Господин Клейнерц рассказывал мне, что в мирное время белого хлеба сколько угодно, надо только ходить за ним в магазин. Когда он был маленький, у них дома всегда ели белый хлеб, размоченный в молоке. Я тоже хотела бы есть такой хлеб, потому что от него не заболеешь. Наш доктор Боненшмидт уже очень старый и все знает. Он сказал, что нарывы на ногах у меня оттого, что я ем один только хлеб. С тех пор я боюсь есть хлеб, и мама мне его больше не дает, потому что ей надоело со мной мучиться. Она голодает, а мне отдает всю безвредную пищу. Теперь у меня на ногах остались только шрамы, и они уже не болят. Но раньше из них выдавливали гной, и получались настоящие дырки. Каждый вечер их заливали йодом, было ужасно больно, и утром, когда я вставала, я уже со страхом думала о вечере. Когда йод попадал в дырки, я так кричала, что раз даже пришел полицейский; дело в том, что жильцы из квартиры напротив подумали, что меня избивают, и заявили об этом в полицию…
За гостиницей Менгерса чужой солдат перекапывает огород. Это пленный, он принадлежит немцам. Когда в гостинице никого нет, фрау Менгерс разрешает мне поиграть шарами на бильярде. Тогда я представляю себе, что шары – это цветы, и катаю их по большому зеленому полю. Толкать шары длинной палкой мне не разрешают, чтобы я ничего не испортила. Я просто толкаю рукой. Как-то раз фрау Менгерс попросила меня отнести пленному кофе – ведь он тоже человек. Сперва я испугалась, потому что пленный был врагом. Но он сидел на камне, положив руки на лопату, глаза у него были усталые и грустные, подбородок серый. В нем не было ничего веселого, он был очень, очень печальным. Я стояла с чашкой кофе в руках, небо было огромное и синее, а коричневое поле казалось бесконечным. Я была с пленным совсем одна, даже птицы не пролетали над нами. Его шапка лежала, на земле, волосы у него были как сухая трава и развевались на ветру. Ему хотелось домой, ему наверняка хотелось домой. Он об этом не говорил, но ему, конечно, хотелось домой. Ведь он из другой страны. Другие страны далеко, в школе мы их еще не проходили, но папа мне о них рассказывал.

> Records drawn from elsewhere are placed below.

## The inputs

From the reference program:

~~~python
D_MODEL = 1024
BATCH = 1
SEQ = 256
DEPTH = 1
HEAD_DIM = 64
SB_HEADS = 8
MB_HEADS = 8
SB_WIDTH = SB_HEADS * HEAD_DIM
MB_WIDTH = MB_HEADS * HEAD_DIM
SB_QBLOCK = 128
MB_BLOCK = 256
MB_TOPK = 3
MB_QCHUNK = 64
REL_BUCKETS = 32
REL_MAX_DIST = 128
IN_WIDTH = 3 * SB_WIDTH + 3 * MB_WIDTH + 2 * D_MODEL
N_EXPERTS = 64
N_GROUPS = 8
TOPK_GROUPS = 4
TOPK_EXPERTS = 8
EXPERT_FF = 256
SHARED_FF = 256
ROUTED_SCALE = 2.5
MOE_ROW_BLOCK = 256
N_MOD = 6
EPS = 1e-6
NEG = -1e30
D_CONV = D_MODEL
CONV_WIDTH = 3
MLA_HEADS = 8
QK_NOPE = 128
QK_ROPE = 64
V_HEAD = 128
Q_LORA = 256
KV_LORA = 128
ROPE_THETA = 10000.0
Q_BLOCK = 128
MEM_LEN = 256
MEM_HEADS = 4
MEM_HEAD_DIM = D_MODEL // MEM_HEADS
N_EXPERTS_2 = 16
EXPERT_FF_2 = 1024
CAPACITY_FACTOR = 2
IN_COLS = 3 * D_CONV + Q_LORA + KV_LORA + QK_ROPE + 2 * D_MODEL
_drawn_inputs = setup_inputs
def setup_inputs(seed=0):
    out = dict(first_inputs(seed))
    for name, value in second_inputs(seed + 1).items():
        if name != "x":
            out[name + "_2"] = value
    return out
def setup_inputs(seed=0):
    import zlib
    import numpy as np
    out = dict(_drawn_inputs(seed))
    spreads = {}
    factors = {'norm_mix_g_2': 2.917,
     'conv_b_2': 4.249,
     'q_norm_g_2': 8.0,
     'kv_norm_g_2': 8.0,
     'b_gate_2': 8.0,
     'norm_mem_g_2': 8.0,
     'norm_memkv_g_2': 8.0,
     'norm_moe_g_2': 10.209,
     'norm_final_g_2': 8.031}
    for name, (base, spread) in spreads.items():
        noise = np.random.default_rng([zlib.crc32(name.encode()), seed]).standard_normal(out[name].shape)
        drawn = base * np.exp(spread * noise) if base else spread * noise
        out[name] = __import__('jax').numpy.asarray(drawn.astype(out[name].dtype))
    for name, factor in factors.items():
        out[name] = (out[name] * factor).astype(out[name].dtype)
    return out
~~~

Однажды он был в Румынии и привез маме оттуда вышитую кофточку. Румыния. Где она, эта Румыния? Есть еще Африка, там живут негры, совсем черные, и солнце там светит жарко. Мне, чтобы загореть, нужно ездить на дачу, а в Африке все всегда черные, еще черней, чем фрейлейн Левених, которая специально ездила на курорт в Боркум, для того чтобы весь «дамский кружок» говорил: «Вы загорели, как негр». Мама моя иногда лежит на балконе в старом раскладном кресле. Время от времени кресло падает, и она вместе с ним; после этого она со слезами говорит отцу: «Ах, боже мой, Виктор! Как хорошо загорать в марте на солнышке!»
Если бы я могла хоть что-нибудь сказать этому чужому пленному! Я начала вспоминать все иностранные слова, которые знаю. Я сказала: «Сим селабим», и еще «Сезам, отворись», и «Абдулла», и «водка», и «О ля-ля, мадемуазель», и «Свободное государство Либерия», и «Турн и Таксис» – это коллекции марок,– и больше я в тот момент ничего не могла вспомнить.